Read the records below. Copy each line where the string "program" occurs.

________________________

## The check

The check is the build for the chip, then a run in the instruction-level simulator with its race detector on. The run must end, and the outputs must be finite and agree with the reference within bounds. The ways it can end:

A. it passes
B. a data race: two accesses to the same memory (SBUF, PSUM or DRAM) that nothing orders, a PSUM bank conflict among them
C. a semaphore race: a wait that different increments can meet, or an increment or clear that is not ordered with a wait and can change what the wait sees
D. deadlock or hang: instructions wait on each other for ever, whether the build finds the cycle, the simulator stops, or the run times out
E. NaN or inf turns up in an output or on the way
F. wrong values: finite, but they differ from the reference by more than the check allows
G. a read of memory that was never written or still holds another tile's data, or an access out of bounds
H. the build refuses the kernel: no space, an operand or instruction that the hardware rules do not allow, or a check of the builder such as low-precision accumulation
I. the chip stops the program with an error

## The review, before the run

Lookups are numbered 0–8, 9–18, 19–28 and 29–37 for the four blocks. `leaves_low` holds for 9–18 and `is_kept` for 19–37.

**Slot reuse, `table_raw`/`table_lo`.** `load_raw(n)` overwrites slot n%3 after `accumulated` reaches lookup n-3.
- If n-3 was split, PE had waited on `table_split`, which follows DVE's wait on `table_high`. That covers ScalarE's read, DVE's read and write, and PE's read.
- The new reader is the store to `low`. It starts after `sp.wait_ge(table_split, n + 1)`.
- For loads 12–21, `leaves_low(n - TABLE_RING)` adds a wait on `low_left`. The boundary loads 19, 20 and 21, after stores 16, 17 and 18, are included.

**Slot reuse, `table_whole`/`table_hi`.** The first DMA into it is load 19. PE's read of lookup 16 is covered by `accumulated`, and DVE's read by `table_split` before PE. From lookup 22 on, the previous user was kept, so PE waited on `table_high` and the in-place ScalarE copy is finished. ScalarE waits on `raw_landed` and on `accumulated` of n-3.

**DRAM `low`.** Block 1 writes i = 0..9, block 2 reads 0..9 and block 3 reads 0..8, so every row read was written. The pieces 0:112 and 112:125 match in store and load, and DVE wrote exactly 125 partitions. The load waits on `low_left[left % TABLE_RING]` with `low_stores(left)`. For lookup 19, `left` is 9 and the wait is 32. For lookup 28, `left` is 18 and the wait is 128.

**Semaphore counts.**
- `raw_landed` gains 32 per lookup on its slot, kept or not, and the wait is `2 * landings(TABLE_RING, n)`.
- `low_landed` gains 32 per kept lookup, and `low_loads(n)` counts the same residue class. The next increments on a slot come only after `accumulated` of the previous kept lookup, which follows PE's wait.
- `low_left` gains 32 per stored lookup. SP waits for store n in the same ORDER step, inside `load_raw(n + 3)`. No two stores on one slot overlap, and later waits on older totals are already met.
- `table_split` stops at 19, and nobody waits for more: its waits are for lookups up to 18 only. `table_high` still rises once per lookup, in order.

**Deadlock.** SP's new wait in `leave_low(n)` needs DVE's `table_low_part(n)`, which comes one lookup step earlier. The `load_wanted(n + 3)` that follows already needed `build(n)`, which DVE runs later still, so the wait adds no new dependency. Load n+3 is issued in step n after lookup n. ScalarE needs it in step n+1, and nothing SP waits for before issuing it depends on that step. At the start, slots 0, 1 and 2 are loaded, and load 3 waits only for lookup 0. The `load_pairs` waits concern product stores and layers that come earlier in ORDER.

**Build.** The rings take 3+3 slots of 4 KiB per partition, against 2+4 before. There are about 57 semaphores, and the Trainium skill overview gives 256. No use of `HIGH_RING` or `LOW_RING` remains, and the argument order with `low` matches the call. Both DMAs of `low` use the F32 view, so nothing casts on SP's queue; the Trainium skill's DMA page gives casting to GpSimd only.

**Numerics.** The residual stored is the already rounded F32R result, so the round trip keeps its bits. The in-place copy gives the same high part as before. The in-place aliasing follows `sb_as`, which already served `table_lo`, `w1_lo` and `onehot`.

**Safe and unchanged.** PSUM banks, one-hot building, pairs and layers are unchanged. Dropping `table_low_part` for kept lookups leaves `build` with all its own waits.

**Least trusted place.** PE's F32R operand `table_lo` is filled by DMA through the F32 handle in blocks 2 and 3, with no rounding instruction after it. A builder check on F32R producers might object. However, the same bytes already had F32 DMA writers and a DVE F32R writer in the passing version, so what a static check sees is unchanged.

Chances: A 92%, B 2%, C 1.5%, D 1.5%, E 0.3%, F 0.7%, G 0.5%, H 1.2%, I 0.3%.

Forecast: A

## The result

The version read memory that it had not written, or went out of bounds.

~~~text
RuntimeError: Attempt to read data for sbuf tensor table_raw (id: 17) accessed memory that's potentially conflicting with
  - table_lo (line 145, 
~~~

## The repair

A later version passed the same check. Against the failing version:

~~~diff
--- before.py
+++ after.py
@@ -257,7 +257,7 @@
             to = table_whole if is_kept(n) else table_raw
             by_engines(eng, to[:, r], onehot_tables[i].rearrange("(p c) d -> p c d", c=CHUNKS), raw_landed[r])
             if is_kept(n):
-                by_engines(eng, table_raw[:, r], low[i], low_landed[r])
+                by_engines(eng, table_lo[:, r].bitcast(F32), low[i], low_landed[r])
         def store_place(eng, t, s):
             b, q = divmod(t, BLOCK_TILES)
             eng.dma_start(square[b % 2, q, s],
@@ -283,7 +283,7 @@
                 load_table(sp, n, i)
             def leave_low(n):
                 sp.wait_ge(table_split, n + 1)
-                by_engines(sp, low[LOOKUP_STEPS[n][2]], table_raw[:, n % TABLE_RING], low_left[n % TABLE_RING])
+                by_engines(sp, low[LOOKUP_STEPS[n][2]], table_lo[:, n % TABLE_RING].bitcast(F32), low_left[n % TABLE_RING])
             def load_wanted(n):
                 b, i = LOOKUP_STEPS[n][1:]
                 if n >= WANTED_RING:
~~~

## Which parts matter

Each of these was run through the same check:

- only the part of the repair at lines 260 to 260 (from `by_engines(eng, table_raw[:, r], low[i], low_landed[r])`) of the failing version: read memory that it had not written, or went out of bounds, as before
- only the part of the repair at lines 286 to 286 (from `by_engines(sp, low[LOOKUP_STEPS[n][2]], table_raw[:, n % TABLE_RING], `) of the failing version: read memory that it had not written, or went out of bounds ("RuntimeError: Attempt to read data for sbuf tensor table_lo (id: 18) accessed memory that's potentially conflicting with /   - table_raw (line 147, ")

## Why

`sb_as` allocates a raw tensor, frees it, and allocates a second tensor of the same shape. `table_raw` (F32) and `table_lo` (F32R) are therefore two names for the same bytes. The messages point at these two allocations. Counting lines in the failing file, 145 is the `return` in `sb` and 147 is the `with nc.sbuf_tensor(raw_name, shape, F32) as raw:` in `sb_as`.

________________________

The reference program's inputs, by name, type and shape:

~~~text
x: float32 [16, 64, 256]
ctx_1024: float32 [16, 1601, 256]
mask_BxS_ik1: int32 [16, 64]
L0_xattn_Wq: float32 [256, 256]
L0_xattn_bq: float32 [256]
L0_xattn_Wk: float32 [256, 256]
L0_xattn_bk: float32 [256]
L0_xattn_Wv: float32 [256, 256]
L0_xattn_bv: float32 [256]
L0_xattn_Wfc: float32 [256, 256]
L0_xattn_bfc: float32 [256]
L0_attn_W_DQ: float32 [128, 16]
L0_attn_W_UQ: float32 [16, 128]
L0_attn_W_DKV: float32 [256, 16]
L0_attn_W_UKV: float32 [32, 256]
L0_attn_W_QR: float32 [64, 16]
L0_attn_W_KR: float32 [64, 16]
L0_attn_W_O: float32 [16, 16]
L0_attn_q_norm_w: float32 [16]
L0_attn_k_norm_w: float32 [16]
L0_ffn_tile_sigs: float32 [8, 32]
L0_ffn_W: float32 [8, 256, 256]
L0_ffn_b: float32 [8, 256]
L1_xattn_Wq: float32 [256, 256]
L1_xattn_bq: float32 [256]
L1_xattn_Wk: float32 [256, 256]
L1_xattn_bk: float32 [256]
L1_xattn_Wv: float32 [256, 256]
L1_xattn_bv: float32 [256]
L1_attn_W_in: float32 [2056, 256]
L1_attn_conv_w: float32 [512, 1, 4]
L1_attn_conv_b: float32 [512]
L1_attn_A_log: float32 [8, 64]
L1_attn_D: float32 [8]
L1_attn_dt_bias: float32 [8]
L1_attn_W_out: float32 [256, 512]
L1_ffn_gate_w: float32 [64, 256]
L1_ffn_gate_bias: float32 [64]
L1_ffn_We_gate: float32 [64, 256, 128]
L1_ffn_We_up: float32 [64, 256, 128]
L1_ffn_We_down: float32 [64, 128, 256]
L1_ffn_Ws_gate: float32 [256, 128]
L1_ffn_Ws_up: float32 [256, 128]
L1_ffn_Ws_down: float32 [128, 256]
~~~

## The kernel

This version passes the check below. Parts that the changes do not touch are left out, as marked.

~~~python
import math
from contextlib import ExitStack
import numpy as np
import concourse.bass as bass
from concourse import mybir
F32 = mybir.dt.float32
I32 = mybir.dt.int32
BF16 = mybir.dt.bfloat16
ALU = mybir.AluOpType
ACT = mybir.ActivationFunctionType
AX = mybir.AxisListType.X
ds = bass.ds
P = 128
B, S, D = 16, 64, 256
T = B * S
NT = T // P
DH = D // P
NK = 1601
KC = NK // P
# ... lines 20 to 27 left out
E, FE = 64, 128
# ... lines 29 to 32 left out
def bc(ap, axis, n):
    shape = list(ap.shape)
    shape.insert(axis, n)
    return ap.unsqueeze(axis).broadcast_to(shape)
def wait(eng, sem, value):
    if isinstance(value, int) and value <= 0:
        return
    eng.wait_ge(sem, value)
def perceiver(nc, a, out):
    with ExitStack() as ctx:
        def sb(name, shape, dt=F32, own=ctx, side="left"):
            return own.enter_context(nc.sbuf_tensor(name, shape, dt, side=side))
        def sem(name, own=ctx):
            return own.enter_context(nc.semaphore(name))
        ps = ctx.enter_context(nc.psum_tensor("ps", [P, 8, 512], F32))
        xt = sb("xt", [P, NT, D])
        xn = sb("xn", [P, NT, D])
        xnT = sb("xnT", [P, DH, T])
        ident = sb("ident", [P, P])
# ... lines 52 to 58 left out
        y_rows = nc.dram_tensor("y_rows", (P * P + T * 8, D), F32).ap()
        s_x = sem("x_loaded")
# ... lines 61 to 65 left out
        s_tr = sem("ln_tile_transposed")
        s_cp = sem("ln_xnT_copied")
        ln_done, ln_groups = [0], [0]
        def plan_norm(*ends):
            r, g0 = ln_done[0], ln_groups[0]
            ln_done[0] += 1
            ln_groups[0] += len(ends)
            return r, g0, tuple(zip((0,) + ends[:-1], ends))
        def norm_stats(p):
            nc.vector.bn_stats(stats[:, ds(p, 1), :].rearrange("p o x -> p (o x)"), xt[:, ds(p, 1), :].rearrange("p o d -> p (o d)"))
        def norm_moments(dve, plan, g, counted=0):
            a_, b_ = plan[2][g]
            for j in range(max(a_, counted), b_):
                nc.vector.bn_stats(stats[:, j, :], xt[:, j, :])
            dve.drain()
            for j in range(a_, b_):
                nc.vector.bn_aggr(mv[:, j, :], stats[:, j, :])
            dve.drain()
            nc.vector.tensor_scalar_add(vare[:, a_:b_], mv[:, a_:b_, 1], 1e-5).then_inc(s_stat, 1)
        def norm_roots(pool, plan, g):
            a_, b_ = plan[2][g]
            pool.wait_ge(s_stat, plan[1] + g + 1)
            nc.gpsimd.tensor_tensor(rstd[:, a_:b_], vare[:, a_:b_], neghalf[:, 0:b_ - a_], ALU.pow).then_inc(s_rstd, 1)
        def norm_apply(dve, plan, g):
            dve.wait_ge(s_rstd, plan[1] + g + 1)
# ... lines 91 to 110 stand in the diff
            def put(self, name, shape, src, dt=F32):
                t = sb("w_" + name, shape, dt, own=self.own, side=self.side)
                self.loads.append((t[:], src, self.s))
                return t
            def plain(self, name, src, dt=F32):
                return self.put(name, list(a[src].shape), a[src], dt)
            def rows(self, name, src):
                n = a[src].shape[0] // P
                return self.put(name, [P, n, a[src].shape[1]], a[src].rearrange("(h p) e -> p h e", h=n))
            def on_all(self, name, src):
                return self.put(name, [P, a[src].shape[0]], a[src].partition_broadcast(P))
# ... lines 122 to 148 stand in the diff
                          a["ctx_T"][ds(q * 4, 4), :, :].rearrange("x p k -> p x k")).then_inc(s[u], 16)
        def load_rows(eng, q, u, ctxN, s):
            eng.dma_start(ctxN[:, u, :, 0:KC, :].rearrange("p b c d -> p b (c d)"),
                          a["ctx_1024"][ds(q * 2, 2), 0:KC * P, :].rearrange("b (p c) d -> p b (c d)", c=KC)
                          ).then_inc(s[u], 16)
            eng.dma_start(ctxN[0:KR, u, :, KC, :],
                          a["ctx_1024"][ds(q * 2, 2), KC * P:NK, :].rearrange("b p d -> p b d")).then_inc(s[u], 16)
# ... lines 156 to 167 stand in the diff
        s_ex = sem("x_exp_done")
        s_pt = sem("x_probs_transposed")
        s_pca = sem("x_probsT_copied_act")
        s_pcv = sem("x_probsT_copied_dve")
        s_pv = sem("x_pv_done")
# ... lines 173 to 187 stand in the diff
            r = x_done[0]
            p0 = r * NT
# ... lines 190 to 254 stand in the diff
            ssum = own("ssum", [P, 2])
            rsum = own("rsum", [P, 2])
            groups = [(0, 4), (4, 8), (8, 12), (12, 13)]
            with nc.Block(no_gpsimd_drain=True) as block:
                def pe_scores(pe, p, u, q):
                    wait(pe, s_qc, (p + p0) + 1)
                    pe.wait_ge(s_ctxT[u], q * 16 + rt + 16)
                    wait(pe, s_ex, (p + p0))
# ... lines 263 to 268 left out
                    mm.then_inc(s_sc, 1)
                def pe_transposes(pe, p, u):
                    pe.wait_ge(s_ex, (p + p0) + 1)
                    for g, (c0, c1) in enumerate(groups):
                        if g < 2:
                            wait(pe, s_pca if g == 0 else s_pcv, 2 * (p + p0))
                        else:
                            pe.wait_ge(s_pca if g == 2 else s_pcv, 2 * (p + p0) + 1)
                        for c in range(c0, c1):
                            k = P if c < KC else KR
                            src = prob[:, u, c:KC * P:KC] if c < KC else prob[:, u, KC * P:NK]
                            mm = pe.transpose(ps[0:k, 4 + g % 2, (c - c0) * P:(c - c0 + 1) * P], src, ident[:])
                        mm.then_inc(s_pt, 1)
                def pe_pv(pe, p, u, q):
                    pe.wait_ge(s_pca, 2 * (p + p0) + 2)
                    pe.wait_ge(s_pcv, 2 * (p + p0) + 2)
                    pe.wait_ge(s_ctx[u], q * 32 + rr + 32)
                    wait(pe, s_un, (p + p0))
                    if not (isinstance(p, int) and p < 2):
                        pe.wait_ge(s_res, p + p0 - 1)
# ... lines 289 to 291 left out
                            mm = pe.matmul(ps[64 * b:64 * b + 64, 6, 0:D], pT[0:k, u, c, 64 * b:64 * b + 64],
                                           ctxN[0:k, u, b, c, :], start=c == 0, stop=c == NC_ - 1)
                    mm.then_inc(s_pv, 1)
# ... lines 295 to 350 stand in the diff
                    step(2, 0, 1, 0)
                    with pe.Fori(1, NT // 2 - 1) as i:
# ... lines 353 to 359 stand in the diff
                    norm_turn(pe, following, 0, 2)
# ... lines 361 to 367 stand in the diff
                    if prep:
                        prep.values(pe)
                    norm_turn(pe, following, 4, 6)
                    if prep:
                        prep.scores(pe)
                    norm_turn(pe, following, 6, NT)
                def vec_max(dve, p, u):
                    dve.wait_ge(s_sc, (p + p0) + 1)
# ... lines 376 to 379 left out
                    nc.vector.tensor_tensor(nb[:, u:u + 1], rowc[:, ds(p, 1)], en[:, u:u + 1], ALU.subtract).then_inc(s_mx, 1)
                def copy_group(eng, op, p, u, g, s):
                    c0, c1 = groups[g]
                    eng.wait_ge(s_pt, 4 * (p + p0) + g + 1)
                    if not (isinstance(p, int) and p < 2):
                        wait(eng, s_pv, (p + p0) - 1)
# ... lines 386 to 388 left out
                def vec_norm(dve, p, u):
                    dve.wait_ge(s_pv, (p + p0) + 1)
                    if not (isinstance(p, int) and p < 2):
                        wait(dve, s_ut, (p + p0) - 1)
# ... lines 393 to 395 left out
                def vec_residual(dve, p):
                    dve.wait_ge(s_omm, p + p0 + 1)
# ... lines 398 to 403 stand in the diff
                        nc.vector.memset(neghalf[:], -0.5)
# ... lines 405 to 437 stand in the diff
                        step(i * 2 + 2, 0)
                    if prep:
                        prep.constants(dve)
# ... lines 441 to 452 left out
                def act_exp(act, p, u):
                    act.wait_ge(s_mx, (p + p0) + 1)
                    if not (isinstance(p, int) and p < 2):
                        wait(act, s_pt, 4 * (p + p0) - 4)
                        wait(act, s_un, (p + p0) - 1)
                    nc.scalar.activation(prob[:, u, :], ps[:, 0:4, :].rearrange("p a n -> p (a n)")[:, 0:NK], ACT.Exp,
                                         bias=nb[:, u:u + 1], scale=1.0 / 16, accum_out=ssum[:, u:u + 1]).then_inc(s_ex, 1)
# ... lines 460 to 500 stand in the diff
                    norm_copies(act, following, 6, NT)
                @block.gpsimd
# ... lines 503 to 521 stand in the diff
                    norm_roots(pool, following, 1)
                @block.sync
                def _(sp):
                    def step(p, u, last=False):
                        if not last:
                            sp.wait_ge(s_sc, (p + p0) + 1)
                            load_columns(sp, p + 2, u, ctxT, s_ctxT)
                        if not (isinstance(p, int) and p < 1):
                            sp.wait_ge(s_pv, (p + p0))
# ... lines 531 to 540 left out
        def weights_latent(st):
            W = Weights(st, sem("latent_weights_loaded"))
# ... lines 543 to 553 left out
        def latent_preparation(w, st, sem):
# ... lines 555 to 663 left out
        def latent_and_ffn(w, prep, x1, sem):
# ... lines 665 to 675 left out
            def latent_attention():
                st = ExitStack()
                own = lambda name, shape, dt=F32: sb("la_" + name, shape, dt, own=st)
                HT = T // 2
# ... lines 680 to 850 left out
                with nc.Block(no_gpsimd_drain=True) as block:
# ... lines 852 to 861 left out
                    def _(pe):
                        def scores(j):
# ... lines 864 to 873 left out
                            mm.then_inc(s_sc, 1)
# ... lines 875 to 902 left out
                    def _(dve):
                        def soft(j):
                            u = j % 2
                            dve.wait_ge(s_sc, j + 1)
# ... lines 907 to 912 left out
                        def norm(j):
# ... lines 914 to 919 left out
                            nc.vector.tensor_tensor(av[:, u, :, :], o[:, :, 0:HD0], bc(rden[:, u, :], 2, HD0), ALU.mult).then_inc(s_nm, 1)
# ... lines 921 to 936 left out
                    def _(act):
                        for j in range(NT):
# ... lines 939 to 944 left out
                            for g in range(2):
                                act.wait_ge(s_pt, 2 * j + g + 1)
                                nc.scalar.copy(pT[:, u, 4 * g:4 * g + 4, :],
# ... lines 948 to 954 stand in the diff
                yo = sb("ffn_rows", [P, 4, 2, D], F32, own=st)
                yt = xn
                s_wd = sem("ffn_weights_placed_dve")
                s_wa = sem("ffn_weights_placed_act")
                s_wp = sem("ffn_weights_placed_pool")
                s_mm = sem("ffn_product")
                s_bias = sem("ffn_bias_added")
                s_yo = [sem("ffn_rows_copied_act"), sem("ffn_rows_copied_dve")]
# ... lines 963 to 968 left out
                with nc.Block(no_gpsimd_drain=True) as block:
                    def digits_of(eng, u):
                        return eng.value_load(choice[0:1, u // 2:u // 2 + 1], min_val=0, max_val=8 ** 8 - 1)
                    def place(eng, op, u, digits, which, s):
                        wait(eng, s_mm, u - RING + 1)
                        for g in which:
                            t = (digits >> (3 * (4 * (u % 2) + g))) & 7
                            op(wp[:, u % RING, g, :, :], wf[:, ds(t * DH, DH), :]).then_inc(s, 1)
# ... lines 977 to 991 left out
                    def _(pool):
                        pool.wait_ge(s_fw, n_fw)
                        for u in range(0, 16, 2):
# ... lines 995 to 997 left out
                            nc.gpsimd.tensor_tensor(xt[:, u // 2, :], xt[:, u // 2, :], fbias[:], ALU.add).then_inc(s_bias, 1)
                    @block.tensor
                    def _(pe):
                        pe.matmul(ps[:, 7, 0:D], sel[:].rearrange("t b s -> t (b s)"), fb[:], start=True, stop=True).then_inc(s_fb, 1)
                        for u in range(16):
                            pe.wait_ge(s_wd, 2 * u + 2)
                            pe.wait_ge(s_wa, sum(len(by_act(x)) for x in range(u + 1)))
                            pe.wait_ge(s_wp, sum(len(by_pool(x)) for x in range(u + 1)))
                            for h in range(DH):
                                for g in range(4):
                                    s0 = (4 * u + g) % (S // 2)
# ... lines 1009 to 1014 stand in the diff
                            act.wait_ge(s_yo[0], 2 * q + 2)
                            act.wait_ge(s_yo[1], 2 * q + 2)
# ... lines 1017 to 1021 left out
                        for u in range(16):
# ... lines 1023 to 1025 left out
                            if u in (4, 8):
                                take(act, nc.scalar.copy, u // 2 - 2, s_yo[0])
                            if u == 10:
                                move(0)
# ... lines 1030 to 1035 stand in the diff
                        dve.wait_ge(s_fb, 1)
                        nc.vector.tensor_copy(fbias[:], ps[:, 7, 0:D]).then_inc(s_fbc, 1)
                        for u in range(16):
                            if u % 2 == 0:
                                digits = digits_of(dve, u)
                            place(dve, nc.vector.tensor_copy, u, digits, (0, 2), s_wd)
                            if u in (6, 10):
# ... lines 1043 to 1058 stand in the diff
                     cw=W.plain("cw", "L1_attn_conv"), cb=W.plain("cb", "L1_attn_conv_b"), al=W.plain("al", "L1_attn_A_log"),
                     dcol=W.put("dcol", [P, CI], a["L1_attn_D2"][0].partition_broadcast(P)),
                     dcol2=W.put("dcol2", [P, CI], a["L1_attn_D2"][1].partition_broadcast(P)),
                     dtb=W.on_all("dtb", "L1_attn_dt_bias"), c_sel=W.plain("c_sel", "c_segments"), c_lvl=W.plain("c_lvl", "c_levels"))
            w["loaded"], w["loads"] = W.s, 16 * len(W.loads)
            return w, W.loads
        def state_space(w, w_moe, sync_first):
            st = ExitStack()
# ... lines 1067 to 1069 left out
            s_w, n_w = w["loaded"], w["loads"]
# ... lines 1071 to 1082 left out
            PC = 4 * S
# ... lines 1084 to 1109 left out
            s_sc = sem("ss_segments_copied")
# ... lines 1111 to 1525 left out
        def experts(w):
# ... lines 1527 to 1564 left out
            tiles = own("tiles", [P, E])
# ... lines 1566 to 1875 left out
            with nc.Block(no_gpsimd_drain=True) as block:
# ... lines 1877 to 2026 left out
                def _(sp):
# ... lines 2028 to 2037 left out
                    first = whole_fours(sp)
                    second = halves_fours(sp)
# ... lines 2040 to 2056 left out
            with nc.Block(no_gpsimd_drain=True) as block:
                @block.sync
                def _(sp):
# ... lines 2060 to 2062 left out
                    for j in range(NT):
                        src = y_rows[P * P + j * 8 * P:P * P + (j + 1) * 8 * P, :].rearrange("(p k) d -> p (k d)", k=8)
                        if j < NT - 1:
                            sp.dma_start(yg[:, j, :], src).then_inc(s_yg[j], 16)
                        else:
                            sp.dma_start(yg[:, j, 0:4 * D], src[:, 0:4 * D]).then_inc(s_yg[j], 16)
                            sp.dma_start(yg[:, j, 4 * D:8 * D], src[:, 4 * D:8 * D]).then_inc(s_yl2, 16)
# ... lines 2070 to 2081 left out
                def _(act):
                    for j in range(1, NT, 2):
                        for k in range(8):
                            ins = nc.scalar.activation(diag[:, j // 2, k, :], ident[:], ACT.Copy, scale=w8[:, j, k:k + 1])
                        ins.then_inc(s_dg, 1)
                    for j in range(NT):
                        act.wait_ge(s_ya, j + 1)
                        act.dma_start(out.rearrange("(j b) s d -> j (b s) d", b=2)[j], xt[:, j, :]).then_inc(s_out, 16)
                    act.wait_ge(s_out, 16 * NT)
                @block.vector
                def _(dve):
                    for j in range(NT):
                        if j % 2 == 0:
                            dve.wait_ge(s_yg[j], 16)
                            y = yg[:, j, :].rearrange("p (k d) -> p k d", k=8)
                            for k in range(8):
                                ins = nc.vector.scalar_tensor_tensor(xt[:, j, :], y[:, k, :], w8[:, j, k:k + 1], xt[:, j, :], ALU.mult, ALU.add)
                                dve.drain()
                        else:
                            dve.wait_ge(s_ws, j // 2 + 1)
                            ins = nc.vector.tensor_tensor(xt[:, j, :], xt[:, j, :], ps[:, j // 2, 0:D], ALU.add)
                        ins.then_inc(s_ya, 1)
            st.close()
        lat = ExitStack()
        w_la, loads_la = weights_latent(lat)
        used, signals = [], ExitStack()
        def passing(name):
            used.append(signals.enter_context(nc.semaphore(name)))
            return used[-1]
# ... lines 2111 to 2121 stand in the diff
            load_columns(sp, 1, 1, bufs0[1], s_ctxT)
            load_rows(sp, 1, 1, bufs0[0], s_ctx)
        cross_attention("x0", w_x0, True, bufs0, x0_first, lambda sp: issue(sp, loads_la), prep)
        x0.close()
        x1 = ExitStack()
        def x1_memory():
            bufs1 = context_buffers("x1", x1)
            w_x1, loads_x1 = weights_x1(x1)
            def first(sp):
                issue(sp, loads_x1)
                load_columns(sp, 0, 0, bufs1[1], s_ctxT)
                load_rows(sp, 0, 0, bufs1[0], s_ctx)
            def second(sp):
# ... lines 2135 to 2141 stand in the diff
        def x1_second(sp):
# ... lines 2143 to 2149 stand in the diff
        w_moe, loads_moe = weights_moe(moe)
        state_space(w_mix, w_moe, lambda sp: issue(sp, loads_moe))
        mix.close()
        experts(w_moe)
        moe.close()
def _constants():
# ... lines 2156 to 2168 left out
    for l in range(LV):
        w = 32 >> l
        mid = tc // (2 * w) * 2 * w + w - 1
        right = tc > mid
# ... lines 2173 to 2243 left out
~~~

________________________

Exercise result
I. the chip stops the program with an error
The reference program's inputs, by name, type and shape:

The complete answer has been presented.